How Sonos Stumbled: 2024’s Biggest UX Disaster
Imagine spending thousands on premium home audio equipment only to find the app controlling it rendered your speakers useless overnight. This was the reality for Sonos customers in 2024, when a highly anticipated app redesign led to one of the most disastrous UX rollouts in recent memory.
Cuz I’m free… free fallin’
I’m a huge music fan. Music is almost always playing—whether I’m driving, hiking with headphones, or listening at home. About 10 years ago, I started buying Sonos products to upgrade my home audio experience. Their speakers quickly became my go-to for music and home theater, thanks to their impressive build and sound quality. Over the years, I accumulated several speakers, setting them up throughout my home and even gifting them to others.
Like most IoT devices, Sonos speakers rely on a proprietary app for setup and control. I’ve never been fond of the Sonos app—it was consistently buggy, laggy, and full of annoying usability issues—but once you learned its quirks, it met users’ basic needs: playing & controlling music, pairing speakers, connecting music services, managing playlists, etc.
From Rollout to Fallout
On May 7, 2024, Sonos released a highly anticipated overhaul of its mobile app. The redesign aimed to address years of technical debt and modernize the user experience. Instead, it removed essential features, introduced a confusing interface, and left many customers with non-functional speaker systems. The backlash was swift: over 30,000 customer complaints lit up forums, app reviews, and social media.
You know I'm bad, I'm bad (bad, bad)
Unfortunately, according to Sonos employees, reverting to the previous version wasn’t an option. As Sonos CEO Patrick Spence explained, “This wasn’t just a redesign of the app—it was a redesign of the entire system, including our cloud infrastructure.”
By July, Spence issued a public apology, pledging $20–$30 million to address the issues:
"We know that too many of you have experienced significant problems with our new app… I want to personally apologize for disappointing you. Fixing the app has been, and continues to be, our number one priority."
The UX of it All
Sonos has since lost tens of millions of dollars—not including incalculable damage to its brand reputation. While demand for its hardware products remains steady, its Q4 fiscal results revealed an 8% year-over-year revenue drop.

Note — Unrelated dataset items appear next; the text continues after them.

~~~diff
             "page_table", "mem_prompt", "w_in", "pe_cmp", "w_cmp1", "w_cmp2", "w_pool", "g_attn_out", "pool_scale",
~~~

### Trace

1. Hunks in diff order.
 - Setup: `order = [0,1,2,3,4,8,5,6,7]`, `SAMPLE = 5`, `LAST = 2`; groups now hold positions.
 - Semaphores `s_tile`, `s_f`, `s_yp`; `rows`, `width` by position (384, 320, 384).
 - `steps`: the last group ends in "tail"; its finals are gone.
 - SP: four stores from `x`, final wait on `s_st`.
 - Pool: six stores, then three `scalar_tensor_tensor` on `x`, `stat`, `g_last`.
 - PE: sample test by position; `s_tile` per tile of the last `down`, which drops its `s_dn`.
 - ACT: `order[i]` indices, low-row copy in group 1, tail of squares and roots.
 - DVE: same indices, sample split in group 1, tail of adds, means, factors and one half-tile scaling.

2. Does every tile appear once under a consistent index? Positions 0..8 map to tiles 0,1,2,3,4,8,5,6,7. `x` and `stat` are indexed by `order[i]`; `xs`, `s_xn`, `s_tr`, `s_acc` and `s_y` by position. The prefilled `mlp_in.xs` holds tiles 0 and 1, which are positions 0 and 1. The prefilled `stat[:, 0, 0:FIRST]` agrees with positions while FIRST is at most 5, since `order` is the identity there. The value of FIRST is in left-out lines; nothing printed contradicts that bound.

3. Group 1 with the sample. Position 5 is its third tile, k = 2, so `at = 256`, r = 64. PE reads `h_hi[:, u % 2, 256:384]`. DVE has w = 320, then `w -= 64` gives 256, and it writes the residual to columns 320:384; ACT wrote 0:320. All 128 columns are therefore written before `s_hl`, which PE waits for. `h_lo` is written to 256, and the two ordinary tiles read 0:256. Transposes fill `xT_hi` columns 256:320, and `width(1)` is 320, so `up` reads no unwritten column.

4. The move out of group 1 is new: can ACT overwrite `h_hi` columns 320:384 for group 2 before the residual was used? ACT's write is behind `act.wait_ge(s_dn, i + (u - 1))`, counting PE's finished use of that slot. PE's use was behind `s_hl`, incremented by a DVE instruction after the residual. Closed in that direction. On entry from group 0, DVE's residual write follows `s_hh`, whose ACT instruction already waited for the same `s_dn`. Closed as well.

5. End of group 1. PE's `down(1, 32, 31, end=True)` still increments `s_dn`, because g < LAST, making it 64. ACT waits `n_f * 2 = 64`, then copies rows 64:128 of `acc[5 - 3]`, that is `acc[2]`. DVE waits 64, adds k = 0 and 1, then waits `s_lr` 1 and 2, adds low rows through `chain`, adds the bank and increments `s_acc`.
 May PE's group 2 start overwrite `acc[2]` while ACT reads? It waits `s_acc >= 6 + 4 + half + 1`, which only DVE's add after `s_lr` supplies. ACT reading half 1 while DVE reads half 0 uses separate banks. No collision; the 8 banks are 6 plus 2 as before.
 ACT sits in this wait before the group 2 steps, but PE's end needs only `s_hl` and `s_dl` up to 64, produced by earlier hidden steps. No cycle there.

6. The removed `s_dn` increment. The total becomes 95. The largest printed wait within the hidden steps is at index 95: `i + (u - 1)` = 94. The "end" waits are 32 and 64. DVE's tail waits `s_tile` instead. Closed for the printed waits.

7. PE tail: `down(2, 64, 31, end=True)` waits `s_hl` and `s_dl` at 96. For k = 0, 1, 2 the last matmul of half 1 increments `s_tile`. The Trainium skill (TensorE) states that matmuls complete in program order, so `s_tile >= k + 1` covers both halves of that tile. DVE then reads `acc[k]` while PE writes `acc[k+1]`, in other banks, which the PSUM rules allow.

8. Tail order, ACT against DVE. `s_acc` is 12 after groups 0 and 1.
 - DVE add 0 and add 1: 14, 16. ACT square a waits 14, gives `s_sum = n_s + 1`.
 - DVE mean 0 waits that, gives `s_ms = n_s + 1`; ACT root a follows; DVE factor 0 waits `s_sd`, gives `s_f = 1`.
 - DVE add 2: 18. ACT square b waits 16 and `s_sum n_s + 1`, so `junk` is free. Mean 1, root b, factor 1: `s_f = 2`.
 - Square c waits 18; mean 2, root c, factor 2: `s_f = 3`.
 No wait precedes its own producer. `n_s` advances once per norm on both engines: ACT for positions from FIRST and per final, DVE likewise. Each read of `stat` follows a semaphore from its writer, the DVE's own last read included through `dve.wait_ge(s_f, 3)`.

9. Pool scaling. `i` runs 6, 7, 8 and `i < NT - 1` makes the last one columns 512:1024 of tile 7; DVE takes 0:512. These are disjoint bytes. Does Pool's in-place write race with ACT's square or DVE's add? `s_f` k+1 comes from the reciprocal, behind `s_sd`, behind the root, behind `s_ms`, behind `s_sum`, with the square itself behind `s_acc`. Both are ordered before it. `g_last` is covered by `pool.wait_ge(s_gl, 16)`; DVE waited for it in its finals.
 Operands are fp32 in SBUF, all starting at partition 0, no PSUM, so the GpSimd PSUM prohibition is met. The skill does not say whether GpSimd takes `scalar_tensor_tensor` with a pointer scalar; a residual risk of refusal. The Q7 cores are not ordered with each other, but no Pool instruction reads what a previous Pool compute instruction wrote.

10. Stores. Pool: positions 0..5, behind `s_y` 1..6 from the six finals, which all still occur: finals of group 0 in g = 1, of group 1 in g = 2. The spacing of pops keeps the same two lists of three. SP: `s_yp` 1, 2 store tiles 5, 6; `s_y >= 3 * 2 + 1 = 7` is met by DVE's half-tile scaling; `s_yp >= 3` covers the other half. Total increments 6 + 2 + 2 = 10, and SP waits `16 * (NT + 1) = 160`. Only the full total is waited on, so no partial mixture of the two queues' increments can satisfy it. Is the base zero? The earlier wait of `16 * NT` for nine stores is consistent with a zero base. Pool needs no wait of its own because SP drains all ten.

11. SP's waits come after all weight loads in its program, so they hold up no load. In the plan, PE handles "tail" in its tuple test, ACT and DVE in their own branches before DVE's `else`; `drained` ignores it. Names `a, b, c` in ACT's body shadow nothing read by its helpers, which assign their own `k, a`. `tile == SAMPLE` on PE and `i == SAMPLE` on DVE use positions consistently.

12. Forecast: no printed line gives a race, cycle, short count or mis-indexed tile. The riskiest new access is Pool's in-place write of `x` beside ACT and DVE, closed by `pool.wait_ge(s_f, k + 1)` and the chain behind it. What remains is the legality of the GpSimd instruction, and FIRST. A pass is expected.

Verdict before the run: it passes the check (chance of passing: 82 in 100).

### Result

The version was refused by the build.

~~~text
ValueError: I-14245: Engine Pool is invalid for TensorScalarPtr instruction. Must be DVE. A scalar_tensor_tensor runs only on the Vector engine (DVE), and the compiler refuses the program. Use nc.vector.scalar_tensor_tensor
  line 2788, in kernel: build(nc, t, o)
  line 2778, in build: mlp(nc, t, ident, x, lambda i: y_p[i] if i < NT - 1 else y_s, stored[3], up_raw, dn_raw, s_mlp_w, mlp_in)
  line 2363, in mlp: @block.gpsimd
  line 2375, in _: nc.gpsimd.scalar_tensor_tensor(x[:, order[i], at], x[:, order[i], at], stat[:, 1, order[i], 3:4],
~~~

This failure was preventable. Sonos focused so heavily on deadlines, technical debt, and hardware rollouts that it ignored the “third leg of the stool”: Design. A rigorous research phase—engaging with customers, testing assumptions, reviewing app analytics, and validating user needs through prototypes—could have identified these critical gaps early.
Testing with prototypes could have highlighted issues like missing features and confusing navigation before any code was even written. An incremental rollout with beta users could have flagged bugs and functionality concerns before they reached the general population.
From a risk and financial standpoint, skipping design makes zero sense. The annual cost of a competent software design team to support an enterprise mobile app is less than 1% of the financial losses Sonos has incurred in just over six months.
Lessons for Product Teams
The Sonos app debacle is a masterclass in what not to do. Stakeholders, skipping design and research, pushed deadlines and assumed they knew what users wanted which proved to be a costly mistake. For product teams, the takeaway is clear: UX is a strategic investment, not a luxury. Companies that fail to prioritize design risk not just their products, but their brand, trust, and financial stability.